[[ DATASET EXTRACT, beginning ]]
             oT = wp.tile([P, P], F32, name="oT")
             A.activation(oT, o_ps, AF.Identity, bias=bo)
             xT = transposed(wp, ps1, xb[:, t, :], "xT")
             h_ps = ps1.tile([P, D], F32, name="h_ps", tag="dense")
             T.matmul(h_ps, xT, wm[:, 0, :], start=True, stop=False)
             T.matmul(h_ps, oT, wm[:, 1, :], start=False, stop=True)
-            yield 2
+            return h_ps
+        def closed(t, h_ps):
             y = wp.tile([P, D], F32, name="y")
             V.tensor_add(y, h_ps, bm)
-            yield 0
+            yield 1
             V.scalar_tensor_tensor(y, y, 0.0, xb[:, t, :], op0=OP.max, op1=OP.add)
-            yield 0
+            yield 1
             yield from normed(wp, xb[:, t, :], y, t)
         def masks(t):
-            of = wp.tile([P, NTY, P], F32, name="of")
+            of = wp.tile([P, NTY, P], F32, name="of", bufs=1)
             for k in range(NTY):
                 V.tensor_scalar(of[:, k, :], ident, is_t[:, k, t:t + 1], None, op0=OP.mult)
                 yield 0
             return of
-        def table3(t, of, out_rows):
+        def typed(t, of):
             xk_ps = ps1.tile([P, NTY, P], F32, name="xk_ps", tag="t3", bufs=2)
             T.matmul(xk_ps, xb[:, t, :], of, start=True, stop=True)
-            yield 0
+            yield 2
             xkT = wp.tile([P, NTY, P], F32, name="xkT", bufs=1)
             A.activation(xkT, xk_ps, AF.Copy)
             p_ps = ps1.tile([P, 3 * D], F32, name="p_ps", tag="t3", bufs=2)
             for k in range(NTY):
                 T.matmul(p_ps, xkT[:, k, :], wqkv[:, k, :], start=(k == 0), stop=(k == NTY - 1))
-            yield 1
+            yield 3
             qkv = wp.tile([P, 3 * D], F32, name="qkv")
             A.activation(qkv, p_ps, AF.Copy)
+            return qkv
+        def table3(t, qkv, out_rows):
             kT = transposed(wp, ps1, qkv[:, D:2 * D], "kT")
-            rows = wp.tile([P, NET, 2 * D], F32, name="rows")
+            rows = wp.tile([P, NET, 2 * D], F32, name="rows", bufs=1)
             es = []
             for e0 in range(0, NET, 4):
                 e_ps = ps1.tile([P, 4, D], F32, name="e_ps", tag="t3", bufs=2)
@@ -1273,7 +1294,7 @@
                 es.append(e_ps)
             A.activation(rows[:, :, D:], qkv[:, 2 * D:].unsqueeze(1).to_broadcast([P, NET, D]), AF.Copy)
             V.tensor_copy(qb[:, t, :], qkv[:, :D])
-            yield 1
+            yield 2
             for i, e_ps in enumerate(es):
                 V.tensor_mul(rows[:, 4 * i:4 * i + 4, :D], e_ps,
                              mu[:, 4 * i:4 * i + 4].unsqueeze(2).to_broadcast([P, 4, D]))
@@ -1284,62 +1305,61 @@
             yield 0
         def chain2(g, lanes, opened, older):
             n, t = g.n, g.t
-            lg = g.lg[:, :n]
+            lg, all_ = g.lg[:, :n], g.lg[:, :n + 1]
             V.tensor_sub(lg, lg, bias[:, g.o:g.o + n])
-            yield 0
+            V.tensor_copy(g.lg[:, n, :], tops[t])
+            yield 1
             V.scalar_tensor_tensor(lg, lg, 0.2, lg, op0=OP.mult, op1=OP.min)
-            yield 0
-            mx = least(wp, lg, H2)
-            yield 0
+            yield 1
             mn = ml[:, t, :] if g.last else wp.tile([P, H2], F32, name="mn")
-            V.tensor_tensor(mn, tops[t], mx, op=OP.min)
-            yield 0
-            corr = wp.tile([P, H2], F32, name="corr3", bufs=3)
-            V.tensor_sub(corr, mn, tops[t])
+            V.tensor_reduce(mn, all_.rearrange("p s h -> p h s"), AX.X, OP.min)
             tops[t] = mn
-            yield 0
[[ DATASET EXTRACT, end ]]
[[ DATASET EXTRACT, beginning ]]
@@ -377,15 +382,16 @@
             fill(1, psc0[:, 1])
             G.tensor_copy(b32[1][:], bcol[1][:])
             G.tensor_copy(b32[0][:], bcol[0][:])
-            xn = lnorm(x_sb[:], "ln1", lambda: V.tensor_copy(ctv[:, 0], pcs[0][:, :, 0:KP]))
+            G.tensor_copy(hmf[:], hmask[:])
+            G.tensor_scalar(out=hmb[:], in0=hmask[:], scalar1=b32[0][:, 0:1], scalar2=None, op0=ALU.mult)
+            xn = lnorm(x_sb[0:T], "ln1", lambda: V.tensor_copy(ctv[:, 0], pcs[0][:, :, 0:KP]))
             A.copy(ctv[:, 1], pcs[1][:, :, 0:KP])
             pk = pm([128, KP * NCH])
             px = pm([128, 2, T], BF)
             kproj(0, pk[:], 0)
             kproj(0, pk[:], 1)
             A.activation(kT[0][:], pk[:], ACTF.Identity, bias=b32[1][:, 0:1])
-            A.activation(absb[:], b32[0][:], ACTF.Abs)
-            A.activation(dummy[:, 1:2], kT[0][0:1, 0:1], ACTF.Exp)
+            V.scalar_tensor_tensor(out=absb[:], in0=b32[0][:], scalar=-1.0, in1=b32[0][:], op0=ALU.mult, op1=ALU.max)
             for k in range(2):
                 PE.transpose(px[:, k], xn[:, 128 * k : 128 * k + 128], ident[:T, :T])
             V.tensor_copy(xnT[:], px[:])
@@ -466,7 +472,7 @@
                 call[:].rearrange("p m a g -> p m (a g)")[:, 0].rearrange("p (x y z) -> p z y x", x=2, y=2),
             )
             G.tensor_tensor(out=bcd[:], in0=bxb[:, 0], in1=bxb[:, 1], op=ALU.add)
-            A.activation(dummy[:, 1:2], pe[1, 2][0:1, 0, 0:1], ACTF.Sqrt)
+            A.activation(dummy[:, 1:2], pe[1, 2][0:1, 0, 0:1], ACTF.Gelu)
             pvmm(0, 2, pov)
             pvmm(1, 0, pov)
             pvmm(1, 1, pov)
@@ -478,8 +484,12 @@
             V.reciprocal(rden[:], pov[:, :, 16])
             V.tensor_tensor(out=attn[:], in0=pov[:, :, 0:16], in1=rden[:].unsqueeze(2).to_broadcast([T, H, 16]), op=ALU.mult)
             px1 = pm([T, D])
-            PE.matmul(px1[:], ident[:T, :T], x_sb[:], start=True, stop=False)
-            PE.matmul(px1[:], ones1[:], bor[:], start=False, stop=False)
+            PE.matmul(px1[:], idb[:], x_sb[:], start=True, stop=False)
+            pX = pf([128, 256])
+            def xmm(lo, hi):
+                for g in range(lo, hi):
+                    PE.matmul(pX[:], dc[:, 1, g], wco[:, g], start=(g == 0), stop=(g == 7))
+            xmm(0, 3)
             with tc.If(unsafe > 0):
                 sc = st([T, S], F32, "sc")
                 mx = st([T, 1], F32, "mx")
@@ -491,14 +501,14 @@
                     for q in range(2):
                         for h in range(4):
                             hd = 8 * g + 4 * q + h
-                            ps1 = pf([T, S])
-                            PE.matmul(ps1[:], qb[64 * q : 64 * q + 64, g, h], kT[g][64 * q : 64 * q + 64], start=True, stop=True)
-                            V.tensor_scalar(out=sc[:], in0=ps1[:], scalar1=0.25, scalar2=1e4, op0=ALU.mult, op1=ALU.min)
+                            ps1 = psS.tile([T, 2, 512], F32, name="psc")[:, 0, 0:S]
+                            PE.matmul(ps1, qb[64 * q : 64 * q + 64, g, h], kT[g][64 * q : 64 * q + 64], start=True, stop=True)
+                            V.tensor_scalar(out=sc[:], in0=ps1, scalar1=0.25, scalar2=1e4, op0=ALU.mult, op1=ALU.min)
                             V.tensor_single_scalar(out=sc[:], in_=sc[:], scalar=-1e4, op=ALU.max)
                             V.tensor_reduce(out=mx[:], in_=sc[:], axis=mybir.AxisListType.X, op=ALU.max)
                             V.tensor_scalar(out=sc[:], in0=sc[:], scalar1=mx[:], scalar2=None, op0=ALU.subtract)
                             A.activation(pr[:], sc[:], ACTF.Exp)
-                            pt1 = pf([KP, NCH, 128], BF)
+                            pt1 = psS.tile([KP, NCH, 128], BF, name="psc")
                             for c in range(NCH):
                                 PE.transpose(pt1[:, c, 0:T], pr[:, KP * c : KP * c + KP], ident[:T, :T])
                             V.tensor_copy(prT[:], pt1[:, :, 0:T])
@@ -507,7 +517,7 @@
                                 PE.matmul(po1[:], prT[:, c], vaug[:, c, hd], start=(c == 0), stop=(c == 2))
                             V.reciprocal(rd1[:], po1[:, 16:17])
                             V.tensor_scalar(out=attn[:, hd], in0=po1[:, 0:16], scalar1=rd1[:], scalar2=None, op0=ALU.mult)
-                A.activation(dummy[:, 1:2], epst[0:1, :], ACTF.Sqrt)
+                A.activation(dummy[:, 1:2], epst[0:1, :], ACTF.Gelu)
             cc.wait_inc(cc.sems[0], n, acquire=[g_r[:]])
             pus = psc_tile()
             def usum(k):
[[ DATASET EXTRACT, end ]]
● **WORK INSTRUCTIONS**
From the records above, print only the lines between the one holding "-1284,62 +1305,61 @@" and the one holding "mn = ml[:, t, :]", inclusive, exactly as they stand.

● **OUTPUT OF THE EXERCISE**
@@ -1284,62 +1305,61 @@
             yield 0
         def chain2(g, lanes, opened, older):
             n, t = g.n, g.t
-            lg = g.lg[:, :n]
+            lg, all_ = g.lg[:, :n], g.lg[:, :n + 1]
             V.tensor_sub(lg, lg, bias[:, g.o:g.o + n])
-            yield 0
+            V.tensor_copy(g.lg[:, n, :], tops[t])
+            yield 1
             V.scalar_tensor_tensor(lg, lg, 0.2, lg, op0=OP.mult, op1=OP.min)
-            yield 0
-            mx = least(wp, lg, H2)
-            yield 0
+            yield 1
             mn = ml[:, t, :] if g.last else wp.tile([P, H2], F32, name="mn")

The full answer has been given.